• _YOUR GOAL_
As the answer, set down the lines below from the one containing "becomes two tiles" through the one containing "- The prologue calls use q = 0 and 1.", exactly and inclusively, and no others.

------------------------------------------------

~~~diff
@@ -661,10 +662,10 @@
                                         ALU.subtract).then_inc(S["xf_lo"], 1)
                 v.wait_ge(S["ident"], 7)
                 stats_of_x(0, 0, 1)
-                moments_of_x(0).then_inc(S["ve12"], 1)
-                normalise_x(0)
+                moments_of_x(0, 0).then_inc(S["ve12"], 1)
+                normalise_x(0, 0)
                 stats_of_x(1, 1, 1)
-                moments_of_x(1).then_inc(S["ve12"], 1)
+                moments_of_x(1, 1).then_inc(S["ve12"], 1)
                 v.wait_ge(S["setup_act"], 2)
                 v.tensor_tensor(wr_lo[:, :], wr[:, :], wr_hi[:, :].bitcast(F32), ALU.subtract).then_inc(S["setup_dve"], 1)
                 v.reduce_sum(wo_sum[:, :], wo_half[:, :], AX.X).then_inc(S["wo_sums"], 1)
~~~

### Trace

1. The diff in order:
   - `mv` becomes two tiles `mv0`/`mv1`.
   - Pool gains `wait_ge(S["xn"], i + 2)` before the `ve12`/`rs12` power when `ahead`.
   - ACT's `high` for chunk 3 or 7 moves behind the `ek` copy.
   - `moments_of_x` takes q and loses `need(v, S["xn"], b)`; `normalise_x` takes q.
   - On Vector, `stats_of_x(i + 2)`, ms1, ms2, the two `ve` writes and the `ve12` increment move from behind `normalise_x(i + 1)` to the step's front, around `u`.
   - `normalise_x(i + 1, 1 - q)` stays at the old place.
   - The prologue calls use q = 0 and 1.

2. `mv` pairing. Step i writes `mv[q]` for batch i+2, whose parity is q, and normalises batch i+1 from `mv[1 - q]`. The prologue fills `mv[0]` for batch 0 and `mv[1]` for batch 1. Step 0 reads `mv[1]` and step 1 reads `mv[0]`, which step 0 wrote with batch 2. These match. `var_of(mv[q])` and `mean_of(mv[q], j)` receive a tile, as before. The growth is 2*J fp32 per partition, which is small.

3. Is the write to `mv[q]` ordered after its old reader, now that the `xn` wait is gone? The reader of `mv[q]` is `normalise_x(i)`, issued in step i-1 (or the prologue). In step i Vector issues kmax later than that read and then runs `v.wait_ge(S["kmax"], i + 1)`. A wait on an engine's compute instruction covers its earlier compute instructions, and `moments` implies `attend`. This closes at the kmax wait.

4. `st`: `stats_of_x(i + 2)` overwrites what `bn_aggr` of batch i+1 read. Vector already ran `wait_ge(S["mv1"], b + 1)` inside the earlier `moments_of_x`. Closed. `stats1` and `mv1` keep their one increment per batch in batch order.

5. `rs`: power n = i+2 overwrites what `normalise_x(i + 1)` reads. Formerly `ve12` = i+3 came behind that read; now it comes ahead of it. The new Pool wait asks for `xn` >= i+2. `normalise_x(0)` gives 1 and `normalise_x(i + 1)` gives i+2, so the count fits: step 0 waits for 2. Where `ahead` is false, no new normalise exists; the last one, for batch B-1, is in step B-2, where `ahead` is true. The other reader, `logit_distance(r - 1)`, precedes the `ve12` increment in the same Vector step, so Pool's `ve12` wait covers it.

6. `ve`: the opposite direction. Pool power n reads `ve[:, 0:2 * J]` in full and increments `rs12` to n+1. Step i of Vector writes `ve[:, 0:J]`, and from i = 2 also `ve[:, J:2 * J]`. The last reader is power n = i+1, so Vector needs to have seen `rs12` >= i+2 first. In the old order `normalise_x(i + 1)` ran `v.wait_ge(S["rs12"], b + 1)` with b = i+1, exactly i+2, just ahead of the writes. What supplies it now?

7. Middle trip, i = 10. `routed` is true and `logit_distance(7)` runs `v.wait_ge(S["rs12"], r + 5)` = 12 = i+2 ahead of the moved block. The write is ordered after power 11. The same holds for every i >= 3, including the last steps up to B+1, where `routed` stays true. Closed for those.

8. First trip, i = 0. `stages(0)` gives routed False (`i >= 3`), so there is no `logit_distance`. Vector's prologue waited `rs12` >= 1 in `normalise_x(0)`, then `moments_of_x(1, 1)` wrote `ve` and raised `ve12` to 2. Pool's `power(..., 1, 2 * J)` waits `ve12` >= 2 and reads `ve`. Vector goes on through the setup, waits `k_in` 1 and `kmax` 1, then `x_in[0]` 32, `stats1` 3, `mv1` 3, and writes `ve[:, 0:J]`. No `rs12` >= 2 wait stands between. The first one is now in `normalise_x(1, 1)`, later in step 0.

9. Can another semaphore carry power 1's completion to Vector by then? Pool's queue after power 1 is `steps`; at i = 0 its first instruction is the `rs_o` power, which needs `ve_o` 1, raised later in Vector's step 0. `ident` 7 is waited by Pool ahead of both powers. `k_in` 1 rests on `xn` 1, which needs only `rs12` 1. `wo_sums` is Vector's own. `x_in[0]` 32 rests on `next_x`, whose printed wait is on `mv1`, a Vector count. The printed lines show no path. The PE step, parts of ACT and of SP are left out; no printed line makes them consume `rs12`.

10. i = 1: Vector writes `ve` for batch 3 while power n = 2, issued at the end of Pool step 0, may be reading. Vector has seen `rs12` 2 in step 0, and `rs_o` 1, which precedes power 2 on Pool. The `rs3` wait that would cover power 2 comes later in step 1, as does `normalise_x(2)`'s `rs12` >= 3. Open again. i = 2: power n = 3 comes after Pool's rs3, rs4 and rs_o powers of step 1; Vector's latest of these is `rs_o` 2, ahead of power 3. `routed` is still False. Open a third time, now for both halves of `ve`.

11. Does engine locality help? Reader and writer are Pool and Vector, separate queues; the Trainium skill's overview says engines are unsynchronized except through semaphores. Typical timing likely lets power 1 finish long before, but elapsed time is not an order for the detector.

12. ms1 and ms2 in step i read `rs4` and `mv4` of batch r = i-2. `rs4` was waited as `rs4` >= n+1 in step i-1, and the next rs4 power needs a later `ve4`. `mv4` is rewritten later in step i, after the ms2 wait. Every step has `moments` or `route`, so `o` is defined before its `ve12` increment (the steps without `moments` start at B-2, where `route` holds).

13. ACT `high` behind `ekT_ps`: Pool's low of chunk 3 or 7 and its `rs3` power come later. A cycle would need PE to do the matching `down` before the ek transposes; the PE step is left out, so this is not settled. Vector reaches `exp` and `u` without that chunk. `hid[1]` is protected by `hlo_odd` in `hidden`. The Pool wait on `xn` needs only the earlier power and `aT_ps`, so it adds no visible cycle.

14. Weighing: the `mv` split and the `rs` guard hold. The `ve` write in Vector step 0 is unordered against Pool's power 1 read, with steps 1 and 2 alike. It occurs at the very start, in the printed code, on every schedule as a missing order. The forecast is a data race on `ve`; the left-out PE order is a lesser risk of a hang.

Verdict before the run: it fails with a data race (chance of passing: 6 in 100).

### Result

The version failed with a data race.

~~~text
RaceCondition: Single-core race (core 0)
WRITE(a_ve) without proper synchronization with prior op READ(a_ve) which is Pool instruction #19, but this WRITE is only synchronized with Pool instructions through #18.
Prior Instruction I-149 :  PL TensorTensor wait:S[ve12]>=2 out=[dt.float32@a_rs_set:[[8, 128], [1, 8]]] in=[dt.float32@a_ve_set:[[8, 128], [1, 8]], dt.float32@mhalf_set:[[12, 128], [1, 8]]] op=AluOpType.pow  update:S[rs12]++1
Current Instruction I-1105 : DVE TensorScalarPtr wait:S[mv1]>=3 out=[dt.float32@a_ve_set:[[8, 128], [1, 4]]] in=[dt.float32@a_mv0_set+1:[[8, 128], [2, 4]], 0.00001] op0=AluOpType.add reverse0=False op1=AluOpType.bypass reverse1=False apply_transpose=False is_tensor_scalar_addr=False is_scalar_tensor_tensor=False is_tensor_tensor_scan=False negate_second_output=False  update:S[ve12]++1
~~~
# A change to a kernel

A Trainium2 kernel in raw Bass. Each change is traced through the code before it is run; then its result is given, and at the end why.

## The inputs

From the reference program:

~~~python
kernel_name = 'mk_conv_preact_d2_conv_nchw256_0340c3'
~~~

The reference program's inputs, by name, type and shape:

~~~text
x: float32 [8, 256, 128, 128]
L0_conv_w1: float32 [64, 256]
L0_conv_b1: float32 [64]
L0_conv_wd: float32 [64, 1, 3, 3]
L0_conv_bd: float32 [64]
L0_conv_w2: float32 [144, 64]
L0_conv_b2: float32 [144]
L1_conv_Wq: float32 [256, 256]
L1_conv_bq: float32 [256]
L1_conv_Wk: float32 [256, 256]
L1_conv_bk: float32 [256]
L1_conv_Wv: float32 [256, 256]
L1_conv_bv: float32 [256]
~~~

------------------------------------------------

• _FINISHED EXERCISE_
   - `mv` becomes two tiles `mv0`/`mv1`.
   - Pool gains `wait_ge(S["xn"], i + 2)` before the `ve12`/`rs12` power when `ahead`.
   - ACT's `high` for chunk 3 or 7 moves behind the `ek` copy.
   - `moments_of_x` takes q and loses `need(v, S["xn"], b)`; `normalise_x` takes q.
   - On Vector, `stats_of_x(i + 2)`, ms1, ms2, the two `ve` writes and the `ve12` increment move from behind `normalise_x(i + 1)` to the step's front, around `u`.
   - `normalise_x(i + 1, 1 - q)` stays at the old place.
   - The prologue calls use q = 0 and 1.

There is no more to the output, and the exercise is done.